Person Registry Attribute (NetID) RAD Attribute O365 Attribute Source
EnterpriseADPerson objectClass objectClass NetID
giveName giveName giveName NetID
lastName sn sn NetID
country C C NetID
state st st NetID
jobTitle title title NetID
description description description NetID
displayName displayName displayName NetID
location L L NetID
department department department NetID
company company company NetID
smaAccount sAMAccountName sAMAccountName NetID
userPrincipalName userPrincipalName userPrincipalName NetID
disclosure msExchHideFromAddressLists msExchHideFromAddressLists NetID
netid cn cn NetID
rcpId EmployeeNumber EmployeeNumber NetID
roles businessCategory businessCategory NetID
businessAddress streetAddress streetAddress NetID
phone telephoneNumber telephoneNumber NetID
postalCode postalCode postalCode NetID
externalId EmployeeID EmployeeID NetID
phi ExtensionAttribute1 ExtensionAttribute1 NetID
instanceType instanceType instanceType NetID
preferredName ExtensionAttribute2 ExtensionAttribute2 NetID
  unicodePwd unicodePwd NetID
  pwdLastSet pwdLastSet NetID
  userAccountControl userAccountControl NetID
    proxyAddresses NetID
    mobile NetID
    facsimiletelephonenumber NetID
    mail NetID
    mailNickname NetID
    targetAddress NetID
    *LitigationHold* NetID
    authOrig NetID
    extensionAttribute10 NetID
    EmployeeID NetID
    NetID
    extensionAttribute3 NetID
    extensionAttribute4 NetID

Group: Initially groups will be provisioned and managed using Microsoft’s Active Directory Users and Computers (ADUC) management interface. This will be used through a transition period for some of the early adopters of RAD. The intention is to eventually put in place a RU Groups Service powered by grouper to handle all group creation and management. When ready, creation of groups will go through the RU Groups Service web interface and propagate to RAD.

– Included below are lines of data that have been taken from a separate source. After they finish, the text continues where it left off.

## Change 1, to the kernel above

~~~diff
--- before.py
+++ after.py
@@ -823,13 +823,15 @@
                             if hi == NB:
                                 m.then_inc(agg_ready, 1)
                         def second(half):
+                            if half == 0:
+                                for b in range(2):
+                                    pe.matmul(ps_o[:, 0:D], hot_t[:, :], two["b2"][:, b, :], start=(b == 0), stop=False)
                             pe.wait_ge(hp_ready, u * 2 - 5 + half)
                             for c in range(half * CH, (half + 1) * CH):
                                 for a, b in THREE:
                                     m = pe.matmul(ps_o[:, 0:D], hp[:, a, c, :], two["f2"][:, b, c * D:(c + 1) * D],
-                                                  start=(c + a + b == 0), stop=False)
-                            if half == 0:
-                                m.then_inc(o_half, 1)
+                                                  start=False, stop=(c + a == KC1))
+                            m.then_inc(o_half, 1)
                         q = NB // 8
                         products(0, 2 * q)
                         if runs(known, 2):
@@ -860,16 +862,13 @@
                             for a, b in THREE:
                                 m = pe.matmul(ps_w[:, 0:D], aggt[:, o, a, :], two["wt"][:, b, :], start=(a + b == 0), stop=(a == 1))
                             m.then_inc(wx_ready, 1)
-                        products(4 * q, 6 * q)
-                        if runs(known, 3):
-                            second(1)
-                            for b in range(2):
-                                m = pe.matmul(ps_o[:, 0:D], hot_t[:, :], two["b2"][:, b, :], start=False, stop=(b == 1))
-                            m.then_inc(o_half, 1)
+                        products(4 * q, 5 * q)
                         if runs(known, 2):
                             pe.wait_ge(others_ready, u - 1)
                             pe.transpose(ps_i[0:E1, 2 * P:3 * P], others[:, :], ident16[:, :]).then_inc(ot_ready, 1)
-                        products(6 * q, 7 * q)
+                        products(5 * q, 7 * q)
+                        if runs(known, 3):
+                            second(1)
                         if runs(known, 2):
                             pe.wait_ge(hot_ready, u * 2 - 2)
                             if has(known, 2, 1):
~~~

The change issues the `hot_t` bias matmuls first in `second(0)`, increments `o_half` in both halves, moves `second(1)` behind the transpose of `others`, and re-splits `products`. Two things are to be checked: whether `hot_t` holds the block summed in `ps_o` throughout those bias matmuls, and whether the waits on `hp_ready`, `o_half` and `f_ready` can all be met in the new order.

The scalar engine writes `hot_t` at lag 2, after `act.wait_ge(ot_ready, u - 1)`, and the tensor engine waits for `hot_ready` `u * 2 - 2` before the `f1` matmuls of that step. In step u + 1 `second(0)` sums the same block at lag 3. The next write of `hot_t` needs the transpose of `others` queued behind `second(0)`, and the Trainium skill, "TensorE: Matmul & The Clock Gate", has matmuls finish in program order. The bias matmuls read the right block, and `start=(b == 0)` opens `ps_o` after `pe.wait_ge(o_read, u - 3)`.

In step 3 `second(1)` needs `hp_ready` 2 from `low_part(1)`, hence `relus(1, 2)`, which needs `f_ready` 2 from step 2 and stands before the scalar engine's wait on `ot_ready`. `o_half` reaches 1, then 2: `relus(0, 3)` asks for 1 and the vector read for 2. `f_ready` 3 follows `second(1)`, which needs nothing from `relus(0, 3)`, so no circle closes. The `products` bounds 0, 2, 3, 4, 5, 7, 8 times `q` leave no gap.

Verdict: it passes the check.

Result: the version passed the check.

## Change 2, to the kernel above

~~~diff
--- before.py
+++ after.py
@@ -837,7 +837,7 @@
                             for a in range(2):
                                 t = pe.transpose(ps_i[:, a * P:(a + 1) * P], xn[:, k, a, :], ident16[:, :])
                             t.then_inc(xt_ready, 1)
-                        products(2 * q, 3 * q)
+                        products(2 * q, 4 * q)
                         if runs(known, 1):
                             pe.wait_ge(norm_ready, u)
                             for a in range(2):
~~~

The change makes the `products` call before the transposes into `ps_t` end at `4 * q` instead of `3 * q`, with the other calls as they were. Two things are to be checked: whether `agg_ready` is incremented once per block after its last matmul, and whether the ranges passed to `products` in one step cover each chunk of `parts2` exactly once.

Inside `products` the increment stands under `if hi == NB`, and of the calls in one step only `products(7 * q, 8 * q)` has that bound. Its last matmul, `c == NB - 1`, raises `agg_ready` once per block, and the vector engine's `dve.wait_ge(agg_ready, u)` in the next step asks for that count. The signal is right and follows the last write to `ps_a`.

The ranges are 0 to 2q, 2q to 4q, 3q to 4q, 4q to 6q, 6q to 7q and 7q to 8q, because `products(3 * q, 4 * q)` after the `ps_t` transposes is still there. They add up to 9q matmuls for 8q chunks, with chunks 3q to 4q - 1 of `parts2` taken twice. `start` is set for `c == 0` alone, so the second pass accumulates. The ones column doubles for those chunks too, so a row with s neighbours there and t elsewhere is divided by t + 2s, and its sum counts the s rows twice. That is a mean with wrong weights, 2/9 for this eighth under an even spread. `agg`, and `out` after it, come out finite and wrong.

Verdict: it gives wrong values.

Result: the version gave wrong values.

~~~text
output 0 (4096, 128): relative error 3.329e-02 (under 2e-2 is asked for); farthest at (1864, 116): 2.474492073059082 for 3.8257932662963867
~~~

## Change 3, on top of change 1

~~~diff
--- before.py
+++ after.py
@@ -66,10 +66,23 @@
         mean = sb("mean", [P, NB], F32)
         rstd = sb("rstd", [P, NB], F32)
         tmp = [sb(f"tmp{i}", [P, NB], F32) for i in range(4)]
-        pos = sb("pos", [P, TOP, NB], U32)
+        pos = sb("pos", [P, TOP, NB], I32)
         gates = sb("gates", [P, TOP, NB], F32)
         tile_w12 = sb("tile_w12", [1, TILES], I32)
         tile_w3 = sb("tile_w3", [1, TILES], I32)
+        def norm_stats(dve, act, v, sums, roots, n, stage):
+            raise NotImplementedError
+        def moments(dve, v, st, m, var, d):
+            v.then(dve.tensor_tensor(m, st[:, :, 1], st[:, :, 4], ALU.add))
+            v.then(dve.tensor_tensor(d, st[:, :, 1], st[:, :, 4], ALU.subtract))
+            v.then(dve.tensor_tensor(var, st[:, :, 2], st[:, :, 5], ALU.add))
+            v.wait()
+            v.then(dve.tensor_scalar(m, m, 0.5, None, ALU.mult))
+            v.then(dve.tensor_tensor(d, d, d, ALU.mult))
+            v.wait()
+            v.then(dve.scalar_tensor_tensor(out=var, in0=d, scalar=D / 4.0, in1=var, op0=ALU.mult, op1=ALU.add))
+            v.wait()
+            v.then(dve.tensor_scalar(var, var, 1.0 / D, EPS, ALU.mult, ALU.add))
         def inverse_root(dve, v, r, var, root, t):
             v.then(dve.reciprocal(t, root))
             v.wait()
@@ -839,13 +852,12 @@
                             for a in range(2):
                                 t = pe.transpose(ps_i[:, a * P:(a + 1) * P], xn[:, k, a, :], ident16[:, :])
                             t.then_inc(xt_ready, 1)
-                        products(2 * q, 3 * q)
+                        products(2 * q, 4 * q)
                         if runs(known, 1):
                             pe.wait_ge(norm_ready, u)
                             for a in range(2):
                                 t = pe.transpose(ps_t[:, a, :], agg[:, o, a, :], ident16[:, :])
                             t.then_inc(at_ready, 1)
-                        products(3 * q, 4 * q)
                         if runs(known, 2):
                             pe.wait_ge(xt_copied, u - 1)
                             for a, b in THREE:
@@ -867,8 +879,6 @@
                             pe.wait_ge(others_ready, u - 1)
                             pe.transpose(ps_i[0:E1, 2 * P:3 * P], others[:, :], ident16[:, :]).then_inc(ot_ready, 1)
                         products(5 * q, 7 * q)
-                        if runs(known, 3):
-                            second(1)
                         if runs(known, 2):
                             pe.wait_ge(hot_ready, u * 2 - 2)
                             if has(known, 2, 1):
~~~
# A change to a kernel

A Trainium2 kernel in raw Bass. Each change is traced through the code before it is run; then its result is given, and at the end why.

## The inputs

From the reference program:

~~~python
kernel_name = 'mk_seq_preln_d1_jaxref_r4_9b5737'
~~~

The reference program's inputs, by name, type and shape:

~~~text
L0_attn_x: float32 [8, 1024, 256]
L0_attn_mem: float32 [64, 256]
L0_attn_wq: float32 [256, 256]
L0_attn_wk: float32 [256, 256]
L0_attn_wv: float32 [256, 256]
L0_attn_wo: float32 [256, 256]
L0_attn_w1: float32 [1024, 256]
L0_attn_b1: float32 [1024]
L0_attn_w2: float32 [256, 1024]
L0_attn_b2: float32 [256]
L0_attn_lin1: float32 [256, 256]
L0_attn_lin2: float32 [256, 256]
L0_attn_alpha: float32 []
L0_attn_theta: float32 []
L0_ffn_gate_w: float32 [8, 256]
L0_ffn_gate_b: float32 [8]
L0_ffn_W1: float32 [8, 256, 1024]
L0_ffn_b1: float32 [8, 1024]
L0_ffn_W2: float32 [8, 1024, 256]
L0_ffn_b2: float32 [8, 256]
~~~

Administrative Accounts: The following Delegated rights will be granted to an OU admin underneath the Delegated Sub OU’s.

  • Create\Delete PC objects
  • Create\Delete Printer Objects
  • Create\Delete OU’s
  • Create\Modify Group Policies
  • Create\Modify Groups

Service Accounts (Non-People): Service accounts will reside in a protected Sub OU, underneath the Other People OU. These accounts will be configured with the following settings enabled.

  • Password does not expire
  • User cannot change password

Elevated accounts can be added to one or 2 groups elevated depending on what rights are needed.

  • RAD User Administration
    • o Full Rights over User objects in the People OU (DirSync, AD Connector)
  • Rad Password Administration
    • o Rights to modify Passwords for all user objects in the People OU (Portal password Sync)

Directory Structure

The Rutgers Enterprise Active Directory is a single forest/single domain.

All NetID Based user accounts are under the top-level People OU. We have almost 300,000 accounts residing in this OU.

All other Non NetID accounts (Service, Admin, Resource, and Application) are under the top-level OtherPeople OU. The OtherPeople OU are separated into sub OUs by Org Type requesting the account.

Rutgers OIT does not make any promises about where a given user account will be located and reserves the right to move objects to meet changing service requirements.

Most computers and other directory objects specific to Rutgers clients are under the top-level Delegated OU. This is where departments, schools, and other Rutgers organizations that request a delegated OU are created. This is the only part of the RAD where campus Windows administrators are granted a non-default level of permissions. (creation/deletion of groups, sub-OUs, computer objects.